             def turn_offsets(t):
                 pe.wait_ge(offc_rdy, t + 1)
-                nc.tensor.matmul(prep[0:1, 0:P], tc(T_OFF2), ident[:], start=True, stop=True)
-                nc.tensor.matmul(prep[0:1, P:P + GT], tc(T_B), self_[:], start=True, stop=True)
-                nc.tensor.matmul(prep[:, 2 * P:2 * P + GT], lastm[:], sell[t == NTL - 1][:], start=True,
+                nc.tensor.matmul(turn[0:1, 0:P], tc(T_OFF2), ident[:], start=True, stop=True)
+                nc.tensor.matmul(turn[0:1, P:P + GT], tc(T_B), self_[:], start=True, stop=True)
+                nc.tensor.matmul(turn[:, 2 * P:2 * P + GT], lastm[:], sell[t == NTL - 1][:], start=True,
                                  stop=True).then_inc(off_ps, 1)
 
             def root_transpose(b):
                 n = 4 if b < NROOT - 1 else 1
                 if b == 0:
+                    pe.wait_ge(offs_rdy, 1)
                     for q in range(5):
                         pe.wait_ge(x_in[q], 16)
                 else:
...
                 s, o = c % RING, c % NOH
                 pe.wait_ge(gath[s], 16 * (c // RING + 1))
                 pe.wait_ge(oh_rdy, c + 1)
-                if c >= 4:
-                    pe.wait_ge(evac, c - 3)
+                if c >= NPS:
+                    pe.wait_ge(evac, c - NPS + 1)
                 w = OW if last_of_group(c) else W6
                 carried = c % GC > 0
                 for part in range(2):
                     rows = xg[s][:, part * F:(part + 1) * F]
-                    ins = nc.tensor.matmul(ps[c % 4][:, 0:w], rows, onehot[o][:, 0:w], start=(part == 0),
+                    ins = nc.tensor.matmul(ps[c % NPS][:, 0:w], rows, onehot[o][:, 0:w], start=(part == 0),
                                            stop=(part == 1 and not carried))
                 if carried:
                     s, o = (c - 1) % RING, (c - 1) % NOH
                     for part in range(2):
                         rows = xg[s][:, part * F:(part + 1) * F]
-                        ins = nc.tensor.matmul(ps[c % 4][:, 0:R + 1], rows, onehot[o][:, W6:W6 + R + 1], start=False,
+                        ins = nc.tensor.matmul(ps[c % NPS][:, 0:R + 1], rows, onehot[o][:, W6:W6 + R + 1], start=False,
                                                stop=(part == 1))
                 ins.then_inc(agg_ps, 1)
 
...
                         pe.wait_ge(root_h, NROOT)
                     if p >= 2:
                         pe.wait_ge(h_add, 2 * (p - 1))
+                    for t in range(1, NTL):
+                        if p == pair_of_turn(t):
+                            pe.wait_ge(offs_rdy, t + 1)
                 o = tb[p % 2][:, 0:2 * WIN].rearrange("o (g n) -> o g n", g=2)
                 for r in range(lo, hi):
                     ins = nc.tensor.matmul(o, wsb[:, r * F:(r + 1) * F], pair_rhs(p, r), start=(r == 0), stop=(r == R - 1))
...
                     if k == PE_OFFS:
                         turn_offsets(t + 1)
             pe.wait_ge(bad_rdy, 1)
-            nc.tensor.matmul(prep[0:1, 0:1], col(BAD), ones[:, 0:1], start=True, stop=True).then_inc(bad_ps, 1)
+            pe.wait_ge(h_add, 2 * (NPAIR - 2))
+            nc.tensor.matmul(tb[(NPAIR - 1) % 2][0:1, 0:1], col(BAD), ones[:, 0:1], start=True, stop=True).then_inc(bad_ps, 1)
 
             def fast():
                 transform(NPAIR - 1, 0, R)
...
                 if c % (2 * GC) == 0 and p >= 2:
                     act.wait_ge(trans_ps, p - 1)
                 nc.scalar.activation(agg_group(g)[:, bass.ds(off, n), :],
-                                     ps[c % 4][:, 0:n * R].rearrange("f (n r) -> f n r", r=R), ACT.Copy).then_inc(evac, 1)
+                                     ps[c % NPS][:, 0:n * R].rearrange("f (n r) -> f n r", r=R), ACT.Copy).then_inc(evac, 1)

______

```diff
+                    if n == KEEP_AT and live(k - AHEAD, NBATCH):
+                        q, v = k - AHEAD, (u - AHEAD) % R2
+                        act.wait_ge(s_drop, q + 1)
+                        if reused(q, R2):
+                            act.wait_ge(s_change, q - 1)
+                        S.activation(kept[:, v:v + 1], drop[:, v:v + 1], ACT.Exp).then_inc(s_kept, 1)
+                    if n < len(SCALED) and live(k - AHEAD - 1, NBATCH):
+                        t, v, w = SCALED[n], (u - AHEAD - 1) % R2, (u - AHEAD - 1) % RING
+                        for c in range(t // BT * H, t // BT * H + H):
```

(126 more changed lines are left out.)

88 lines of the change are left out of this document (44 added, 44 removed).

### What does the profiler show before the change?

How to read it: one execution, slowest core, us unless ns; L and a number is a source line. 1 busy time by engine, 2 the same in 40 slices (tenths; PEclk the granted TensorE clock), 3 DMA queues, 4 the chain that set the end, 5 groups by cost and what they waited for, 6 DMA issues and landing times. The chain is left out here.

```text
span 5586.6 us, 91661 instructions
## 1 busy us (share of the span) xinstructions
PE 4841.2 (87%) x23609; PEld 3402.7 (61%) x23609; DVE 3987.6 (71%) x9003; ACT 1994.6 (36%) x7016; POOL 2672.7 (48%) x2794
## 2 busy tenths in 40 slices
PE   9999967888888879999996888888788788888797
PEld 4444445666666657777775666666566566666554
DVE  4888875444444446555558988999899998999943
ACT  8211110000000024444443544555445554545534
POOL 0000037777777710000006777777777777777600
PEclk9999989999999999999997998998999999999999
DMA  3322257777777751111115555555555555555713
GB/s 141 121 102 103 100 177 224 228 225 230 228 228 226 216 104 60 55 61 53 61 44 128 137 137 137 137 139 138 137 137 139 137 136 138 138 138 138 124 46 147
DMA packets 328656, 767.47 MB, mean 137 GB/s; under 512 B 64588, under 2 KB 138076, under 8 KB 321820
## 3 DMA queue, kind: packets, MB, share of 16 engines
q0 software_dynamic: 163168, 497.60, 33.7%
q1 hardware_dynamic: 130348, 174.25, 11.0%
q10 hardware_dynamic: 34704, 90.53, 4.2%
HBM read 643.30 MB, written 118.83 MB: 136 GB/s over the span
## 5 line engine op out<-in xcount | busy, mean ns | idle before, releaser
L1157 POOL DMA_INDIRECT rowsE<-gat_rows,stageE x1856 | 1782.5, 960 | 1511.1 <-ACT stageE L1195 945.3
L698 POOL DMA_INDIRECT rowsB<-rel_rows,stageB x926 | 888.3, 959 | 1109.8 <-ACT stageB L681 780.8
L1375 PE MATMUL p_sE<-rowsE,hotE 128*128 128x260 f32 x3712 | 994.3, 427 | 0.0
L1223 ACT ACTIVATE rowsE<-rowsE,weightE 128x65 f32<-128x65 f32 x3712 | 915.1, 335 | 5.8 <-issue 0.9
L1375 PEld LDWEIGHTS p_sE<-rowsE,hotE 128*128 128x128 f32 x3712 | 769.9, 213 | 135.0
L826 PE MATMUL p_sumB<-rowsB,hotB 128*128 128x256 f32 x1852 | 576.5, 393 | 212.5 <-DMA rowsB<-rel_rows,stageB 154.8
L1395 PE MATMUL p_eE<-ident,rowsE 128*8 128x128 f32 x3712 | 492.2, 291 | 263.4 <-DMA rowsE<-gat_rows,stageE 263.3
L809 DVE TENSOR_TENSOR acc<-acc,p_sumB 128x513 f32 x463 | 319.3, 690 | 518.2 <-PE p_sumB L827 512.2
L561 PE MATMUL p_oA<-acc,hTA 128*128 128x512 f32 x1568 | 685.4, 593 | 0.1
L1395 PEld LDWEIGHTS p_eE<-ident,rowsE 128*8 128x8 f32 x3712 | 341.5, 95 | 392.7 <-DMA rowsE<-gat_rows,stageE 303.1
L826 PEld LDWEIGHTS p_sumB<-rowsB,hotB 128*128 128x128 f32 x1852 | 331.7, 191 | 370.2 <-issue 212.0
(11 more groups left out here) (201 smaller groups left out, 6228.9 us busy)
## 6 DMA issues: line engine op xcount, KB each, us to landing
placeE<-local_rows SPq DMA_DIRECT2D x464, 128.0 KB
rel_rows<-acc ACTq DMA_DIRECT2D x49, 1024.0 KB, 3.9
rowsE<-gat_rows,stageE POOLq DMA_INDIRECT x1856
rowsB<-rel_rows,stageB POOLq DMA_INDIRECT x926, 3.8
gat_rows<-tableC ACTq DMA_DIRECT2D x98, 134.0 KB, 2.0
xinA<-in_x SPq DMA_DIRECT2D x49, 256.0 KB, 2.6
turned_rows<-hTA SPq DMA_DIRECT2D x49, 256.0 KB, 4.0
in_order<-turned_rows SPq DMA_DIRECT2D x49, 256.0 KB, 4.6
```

______

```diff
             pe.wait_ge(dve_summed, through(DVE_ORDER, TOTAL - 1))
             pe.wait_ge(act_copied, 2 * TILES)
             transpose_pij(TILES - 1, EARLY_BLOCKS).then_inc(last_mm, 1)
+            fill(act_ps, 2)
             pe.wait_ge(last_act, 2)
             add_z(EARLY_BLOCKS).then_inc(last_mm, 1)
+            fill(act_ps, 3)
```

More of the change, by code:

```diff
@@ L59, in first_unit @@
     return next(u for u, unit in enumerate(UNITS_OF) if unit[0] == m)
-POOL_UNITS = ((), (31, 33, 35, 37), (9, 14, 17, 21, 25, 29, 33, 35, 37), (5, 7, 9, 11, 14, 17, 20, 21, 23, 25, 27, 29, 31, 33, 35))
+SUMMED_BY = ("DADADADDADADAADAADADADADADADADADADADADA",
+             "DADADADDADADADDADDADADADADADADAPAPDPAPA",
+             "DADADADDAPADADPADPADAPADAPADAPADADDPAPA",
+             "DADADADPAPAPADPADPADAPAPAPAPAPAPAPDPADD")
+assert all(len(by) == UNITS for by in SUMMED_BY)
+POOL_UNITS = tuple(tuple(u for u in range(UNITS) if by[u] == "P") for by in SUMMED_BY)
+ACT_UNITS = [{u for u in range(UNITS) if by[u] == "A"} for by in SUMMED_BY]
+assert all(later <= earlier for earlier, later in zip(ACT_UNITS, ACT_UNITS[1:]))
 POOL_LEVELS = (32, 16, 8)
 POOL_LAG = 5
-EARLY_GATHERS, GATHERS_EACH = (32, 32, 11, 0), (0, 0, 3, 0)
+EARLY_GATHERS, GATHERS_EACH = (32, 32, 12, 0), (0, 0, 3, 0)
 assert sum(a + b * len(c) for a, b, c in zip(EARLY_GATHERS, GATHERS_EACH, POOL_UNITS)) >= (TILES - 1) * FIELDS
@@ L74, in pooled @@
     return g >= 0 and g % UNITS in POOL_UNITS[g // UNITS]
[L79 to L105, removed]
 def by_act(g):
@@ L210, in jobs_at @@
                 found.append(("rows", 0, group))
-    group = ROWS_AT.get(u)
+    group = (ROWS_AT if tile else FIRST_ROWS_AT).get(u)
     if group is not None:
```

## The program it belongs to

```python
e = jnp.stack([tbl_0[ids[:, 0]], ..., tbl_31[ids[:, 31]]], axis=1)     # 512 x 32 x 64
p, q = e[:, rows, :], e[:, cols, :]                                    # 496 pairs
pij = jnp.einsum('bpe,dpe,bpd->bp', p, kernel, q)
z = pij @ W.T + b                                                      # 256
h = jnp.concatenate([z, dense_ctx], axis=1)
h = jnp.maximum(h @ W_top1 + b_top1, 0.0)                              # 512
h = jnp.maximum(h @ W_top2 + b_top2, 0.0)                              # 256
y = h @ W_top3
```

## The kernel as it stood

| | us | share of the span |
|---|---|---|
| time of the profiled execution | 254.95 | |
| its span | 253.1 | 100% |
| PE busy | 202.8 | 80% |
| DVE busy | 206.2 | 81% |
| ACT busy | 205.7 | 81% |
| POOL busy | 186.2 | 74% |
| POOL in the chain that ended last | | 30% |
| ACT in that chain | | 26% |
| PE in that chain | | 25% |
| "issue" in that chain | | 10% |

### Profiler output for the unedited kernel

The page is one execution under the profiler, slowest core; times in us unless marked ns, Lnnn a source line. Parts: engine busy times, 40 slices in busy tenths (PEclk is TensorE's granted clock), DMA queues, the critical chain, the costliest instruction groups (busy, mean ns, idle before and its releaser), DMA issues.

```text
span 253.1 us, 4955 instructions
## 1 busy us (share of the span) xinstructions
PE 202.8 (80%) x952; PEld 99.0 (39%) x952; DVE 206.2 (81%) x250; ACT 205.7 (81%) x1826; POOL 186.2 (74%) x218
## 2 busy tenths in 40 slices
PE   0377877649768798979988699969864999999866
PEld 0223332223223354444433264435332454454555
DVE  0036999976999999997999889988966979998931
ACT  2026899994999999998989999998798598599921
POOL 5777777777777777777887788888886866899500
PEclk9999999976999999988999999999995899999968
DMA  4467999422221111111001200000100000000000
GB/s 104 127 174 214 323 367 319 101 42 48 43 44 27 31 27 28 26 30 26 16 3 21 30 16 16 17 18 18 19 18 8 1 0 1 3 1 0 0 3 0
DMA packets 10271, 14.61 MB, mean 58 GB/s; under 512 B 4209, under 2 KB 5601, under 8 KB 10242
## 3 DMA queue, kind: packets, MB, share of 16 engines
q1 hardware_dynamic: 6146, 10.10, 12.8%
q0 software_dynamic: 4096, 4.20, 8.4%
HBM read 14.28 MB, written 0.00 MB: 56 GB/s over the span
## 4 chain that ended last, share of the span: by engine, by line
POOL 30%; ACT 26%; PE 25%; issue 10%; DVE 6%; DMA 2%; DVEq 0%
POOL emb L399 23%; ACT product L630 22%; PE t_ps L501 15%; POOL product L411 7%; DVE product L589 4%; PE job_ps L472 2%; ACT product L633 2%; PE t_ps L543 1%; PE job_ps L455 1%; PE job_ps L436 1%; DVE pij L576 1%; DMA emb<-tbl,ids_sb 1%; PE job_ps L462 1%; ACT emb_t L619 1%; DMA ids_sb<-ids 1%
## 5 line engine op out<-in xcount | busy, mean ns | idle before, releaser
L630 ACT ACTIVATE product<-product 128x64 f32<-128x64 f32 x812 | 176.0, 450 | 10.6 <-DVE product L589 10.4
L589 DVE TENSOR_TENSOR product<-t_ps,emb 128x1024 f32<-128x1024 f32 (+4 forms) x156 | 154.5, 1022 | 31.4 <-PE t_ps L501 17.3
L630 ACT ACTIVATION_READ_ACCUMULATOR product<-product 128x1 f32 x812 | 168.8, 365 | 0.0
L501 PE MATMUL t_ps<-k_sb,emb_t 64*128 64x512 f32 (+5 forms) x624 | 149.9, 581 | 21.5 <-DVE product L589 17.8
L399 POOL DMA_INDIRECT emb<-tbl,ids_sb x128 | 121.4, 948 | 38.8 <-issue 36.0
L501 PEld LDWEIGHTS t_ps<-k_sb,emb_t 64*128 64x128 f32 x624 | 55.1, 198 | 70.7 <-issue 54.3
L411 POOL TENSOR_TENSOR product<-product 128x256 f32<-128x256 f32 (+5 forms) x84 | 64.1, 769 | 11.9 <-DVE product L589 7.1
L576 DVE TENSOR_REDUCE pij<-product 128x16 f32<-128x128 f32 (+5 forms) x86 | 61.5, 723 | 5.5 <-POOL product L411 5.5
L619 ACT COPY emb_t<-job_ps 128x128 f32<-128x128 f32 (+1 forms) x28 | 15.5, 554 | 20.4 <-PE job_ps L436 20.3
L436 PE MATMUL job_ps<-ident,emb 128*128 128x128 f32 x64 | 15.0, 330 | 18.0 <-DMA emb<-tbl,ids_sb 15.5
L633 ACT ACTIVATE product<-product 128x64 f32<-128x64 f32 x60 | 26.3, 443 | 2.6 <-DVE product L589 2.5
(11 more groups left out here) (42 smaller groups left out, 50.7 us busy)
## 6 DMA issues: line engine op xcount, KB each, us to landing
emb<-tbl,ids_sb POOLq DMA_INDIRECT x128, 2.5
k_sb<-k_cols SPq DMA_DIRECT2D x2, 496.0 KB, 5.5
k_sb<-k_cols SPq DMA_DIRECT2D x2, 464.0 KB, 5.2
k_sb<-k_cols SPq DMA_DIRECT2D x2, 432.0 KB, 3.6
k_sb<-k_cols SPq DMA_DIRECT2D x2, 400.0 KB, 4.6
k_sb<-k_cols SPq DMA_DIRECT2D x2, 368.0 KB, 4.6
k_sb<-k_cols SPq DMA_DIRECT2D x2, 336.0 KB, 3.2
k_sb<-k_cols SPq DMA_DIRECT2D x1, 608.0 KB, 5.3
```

______

• ACTIVITY: Copy out, from the listing above, every line that contains the string "return".

• ANSWER BOX:
     return next(u for u, unit in enumerate(UNITS_OF) if unit[0] == m)
     return g >= 0 and g % UNITS in POOL_UNITS[g // UNITS]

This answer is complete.